The notes are written with R beginners in mind, more seasoned R users can probably skip most of the comments on data structures and other R particulars. Also, as always in R, there are typically several ways to achieve a specific objective, so what is shown here is just one way that works, but there often are others (that may even be more elegant, work faster, or scale better).

For this notebook, we use Cleveland house price data. Our goal in this lab is show how to assign spatial weights based on different distance functions.

12.0.1 Objectives

After completing the notebook, you should know how to carry out the following tasks:

  • Identify clusters with the Local Moran cluster map and significance map

  • Identify clusters with the Local Geary cluster map and significance map

  • Identify clusters with the Getis-Ord Gi and Gi* statistics

  • Identify clusters with the Local Join Count statistic

  • Interpret the spatial footprint of spatial clusters

  • Assess potential interaction effects by means of conditional cluster maps

  • Assess the significance by means of a randomization approach

  • Assess the sensitivity of different significance cut-off values

  • Interpret significance by means of Bonferroni bounds

12.0.1.1 R Packages used

  • spatmap: To construct significance and cluster maps for a variety of local statistics

  • geodaData: To load the data for this notebook

  • tmap: To format the maps made

  • rgeoda: To run local spatial autocorrelation analysis

12.0.1.2 R Commands used

Below follows a list of the commands used in this notebook. For further details and a comprehensive list of options, please consult the R documentation.

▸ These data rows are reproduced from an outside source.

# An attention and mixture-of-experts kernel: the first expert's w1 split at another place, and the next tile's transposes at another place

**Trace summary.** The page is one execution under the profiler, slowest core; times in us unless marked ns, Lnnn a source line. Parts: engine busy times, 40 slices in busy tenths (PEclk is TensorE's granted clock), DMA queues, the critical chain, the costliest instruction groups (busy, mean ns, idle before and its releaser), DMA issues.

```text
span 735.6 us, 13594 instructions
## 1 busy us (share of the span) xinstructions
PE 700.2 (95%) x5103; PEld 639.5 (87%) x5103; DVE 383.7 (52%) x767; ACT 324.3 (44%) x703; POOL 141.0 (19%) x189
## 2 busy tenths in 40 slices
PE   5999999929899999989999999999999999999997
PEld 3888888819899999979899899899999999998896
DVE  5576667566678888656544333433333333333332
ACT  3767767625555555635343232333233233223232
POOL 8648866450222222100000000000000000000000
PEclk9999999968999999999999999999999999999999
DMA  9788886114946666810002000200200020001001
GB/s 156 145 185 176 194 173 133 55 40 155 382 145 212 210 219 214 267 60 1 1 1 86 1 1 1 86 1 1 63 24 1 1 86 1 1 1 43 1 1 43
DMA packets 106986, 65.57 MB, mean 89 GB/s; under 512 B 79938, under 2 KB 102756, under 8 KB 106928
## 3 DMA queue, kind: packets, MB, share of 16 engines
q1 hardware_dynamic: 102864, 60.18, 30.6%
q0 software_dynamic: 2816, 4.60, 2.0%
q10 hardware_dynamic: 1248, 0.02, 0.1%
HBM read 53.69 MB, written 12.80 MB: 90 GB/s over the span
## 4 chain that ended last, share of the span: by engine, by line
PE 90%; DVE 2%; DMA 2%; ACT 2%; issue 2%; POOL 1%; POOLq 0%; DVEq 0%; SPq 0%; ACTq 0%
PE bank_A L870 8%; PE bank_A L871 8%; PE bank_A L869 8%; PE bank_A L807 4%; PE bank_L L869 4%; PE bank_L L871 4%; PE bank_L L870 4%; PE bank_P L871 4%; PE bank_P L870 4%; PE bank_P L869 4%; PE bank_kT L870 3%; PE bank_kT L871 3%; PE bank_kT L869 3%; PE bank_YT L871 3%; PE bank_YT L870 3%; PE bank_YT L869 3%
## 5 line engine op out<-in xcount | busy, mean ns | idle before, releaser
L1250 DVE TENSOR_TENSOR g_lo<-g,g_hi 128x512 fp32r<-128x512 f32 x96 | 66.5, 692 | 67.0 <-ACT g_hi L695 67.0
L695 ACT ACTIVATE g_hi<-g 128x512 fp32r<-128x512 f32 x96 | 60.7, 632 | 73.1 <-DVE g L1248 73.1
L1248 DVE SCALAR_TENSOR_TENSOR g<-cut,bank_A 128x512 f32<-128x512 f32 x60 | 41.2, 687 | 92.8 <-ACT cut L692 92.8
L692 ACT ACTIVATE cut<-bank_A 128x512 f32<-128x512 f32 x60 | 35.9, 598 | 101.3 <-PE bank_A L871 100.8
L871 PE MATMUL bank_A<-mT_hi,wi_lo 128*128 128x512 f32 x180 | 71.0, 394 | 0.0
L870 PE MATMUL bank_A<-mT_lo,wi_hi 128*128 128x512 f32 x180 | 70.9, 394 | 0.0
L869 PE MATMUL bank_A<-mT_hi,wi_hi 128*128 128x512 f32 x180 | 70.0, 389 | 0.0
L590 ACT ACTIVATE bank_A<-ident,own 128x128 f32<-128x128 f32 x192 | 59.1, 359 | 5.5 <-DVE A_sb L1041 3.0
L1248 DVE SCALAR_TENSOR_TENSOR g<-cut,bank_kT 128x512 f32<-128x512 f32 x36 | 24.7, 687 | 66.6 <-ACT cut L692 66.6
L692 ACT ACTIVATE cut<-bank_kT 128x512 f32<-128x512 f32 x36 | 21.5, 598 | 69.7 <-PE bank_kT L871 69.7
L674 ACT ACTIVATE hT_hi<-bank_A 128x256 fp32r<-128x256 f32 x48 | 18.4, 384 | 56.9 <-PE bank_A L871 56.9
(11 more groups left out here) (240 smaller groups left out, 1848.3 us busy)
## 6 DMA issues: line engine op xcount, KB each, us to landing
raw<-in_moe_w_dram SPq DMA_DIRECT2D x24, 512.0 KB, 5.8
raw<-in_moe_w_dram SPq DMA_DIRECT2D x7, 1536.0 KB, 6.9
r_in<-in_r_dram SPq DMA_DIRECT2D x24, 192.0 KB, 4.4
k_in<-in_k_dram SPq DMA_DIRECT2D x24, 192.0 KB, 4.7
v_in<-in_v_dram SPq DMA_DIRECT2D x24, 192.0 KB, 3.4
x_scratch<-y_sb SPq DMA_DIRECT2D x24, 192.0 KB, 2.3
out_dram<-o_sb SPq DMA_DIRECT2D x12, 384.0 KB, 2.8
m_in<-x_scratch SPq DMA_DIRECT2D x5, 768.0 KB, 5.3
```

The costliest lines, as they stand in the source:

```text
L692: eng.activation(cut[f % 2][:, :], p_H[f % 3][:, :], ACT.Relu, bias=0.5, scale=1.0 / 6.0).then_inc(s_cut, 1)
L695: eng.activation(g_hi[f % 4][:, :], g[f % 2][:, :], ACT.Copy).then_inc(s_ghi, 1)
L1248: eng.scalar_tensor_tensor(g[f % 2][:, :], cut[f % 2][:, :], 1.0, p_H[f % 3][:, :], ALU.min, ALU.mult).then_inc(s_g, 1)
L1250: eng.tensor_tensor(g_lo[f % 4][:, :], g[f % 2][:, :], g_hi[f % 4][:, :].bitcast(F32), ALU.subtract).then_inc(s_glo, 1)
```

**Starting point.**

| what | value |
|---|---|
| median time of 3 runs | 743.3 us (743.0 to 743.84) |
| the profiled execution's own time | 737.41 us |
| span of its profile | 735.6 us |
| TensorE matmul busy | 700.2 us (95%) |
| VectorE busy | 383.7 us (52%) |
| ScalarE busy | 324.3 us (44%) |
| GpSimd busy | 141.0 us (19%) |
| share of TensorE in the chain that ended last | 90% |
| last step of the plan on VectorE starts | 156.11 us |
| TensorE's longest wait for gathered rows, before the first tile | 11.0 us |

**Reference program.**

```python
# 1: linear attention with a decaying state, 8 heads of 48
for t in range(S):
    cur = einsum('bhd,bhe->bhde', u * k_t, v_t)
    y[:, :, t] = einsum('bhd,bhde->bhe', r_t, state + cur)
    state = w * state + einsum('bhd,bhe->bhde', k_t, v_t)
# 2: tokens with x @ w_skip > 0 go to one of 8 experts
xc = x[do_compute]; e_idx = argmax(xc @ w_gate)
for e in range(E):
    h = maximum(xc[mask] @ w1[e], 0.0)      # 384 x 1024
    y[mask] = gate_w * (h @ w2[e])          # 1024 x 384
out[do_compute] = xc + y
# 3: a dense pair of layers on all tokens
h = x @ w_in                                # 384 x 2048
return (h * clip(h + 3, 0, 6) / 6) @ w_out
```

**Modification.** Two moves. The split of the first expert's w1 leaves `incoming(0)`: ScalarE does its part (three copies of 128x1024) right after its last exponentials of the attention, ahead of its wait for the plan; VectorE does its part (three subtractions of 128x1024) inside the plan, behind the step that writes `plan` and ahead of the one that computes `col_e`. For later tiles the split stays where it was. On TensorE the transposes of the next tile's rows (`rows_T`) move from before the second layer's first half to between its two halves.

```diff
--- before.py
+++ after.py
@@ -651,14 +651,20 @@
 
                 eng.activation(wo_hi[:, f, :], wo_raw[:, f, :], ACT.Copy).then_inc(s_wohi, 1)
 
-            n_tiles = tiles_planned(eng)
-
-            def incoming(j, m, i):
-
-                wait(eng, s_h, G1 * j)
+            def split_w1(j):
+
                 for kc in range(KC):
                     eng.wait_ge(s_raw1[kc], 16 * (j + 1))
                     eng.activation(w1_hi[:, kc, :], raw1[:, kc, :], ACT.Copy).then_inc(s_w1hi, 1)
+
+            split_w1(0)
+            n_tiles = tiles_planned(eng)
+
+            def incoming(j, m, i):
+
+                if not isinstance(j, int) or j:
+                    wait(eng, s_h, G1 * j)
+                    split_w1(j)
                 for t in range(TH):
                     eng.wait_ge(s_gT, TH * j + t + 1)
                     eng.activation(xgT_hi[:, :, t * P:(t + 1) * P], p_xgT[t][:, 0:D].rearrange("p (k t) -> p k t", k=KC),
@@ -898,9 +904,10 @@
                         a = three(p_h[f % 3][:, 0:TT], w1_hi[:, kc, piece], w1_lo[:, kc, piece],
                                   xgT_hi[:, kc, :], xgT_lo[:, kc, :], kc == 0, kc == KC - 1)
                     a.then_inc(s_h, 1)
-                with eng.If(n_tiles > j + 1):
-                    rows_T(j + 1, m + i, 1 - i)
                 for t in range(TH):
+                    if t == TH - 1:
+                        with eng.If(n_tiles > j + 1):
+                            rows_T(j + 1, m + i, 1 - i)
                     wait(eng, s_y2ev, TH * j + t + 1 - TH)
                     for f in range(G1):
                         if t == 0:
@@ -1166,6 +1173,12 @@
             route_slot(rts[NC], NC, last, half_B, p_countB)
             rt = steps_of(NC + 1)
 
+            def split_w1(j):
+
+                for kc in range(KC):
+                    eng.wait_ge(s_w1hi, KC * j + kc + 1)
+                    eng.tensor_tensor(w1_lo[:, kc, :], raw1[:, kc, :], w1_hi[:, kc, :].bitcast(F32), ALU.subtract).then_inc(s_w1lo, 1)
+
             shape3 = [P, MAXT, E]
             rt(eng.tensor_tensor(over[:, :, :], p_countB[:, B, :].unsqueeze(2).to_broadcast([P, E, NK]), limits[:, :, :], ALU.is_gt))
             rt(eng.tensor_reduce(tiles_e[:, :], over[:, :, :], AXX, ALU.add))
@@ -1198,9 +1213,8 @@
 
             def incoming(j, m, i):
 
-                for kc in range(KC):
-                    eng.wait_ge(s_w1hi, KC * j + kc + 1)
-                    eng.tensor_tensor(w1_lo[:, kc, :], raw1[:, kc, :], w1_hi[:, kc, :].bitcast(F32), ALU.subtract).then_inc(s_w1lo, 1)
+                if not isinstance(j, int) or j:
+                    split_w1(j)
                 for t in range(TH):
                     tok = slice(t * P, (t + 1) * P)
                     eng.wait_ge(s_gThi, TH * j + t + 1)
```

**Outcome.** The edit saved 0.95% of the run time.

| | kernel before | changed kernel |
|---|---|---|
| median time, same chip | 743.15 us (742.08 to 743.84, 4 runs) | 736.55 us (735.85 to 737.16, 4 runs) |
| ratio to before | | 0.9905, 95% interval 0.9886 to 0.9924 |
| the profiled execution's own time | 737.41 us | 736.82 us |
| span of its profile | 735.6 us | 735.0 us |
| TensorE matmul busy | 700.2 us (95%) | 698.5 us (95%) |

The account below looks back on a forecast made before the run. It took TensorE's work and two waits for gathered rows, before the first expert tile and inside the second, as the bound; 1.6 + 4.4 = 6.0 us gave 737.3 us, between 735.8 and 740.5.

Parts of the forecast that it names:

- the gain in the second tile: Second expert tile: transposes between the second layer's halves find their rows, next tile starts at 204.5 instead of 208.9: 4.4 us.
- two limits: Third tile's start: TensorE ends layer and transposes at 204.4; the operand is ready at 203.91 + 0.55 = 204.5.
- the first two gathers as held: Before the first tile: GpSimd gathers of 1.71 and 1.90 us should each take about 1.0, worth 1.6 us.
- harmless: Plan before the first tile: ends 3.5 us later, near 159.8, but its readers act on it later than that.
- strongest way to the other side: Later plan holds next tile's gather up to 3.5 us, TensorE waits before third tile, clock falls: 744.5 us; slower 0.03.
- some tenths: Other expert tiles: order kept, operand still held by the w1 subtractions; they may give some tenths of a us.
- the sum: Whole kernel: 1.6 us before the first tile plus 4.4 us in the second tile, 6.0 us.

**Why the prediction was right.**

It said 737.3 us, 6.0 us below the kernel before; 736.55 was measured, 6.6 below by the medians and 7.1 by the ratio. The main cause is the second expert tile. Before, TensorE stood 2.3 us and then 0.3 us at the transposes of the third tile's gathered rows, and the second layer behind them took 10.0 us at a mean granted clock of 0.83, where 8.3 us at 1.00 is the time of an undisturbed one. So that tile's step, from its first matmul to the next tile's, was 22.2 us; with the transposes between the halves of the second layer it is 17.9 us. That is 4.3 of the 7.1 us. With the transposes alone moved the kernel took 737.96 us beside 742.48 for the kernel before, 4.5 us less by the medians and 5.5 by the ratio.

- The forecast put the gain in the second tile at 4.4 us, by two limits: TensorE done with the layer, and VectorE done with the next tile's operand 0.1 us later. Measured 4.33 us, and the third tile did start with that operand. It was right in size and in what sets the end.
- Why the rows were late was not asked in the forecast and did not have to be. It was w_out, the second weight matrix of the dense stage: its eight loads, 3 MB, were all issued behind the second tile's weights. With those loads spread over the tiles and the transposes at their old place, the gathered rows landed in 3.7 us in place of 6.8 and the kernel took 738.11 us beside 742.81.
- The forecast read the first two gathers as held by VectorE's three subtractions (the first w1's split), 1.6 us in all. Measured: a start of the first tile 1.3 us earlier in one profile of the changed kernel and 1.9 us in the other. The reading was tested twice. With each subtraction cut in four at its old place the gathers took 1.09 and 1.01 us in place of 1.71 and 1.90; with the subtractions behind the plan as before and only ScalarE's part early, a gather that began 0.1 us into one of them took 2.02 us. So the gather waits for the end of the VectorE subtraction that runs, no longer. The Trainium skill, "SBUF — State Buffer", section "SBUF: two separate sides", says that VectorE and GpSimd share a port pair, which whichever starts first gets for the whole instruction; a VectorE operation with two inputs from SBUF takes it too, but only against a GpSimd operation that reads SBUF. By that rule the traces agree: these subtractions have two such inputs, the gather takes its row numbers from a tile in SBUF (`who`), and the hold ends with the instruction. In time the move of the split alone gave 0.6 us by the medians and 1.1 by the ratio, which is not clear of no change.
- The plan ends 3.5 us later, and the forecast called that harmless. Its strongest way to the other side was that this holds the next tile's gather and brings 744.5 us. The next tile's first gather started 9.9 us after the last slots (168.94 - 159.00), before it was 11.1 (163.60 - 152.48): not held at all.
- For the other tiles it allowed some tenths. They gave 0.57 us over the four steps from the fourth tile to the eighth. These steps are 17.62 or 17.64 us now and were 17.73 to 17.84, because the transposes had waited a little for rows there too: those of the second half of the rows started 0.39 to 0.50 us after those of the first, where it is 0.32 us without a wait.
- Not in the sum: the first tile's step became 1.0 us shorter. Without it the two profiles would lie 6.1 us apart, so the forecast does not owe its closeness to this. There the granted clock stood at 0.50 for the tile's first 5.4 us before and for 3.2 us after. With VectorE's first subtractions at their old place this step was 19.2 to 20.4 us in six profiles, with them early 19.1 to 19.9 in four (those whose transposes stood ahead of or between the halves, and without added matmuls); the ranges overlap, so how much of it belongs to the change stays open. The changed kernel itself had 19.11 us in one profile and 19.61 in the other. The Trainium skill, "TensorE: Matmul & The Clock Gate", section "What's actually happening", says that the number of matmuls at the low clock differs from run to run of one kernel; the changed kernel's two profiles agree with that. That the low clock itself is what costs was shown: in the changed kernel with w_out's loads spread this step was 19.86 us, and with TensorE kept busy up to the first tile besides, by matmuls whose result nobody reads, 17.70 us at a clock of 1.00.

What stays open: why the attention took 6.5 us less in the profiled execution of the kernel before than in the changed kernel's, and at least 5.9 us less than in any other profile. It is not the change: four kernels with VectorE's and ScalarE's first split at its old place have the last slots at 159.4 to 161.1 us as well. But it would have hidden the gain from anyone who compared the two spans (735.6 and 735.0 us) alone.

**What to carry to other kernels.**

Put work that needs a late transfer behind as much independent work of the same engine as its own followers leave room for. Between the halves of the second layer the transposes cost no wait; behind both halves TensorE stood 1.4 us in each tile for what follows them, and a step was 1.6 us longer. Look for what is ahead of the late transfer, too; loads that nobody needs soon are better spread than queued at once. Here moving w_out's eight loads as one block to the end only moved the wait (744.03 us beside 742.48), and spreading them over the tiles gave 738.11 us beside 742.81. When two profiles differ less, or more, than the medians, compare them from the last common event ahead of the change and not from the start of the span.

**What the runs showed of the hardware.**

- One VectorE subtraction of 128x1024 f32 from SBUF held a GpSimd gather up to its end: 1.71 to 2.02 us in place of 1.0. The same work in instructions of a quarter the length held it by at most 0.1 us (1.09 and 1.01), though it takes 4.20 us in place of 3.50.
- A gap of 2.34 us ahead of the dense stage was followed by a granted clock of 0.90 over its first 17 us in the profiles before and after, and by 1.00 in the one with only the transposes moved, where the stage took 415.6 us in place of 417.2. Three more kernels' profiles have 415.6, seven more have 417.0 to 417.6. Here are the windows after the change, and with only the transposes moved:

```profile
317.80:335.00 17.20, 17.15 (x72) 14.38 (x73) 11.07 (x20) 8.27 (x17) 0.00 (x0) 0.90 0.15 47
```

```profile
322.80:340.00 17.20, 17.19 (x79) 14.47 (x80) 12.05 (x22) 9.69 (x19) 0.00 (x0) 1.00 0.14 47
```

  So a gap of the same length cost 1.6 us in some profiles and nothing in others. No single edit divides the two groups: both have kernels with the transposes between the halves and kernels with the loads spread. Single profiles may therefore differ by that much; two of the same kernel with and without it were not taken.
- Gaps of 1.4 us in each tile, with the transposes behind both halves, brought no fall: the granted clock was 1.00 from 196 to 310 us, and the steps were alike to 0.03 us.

  • Base R: install.packages, library, setwd, set.seed, cut, rep

  • tmap: tm_shape, tm_borders, tm_fill, tm_layout, tm_facets

12.1 Preliminaries

Before starting, make sure to have the latest version of R and of packages that are compiled for the matching version of R (this document was created using R 3.5.1 of 2018-07-02). Also, optionally, set a working directory, even though we will not actually be saving any files.31

12.1.1 Load packages

First, we load all the required packages using the library command. If you don’t have some of these in your system, make sure to install them first as well as their dependencies.32 You will get an error message if something is missing. If needed, just install the missing piece and everything will work after that.

library(sf)
library(tmap)
library(rgeoda)
library(geodaData)
library(RColorBrewer)

12.1.2 spatmap

The main package used throughout this notebook will be rgeoda. This package provides the statistical computations of local spatial statistics and tmap for the mapping component. All of the visualizations are built with a similar style to GeoDa. The visualizations include cluster maps and their associated significance maps. The mapping functions are built off of tmap and can have additional layers added to them like tm_borders or tm_layout.

12.1.3 geodaData

All of the data for the R notebooks is available in the geodaData package. We loaded the library earlier, now to access the individual data sets, we use the double colon notation. This works similar to to accessing a variable with $, in that a drop down menu will appear with a list of the datasets included in the package. For this notebook, we use guerry.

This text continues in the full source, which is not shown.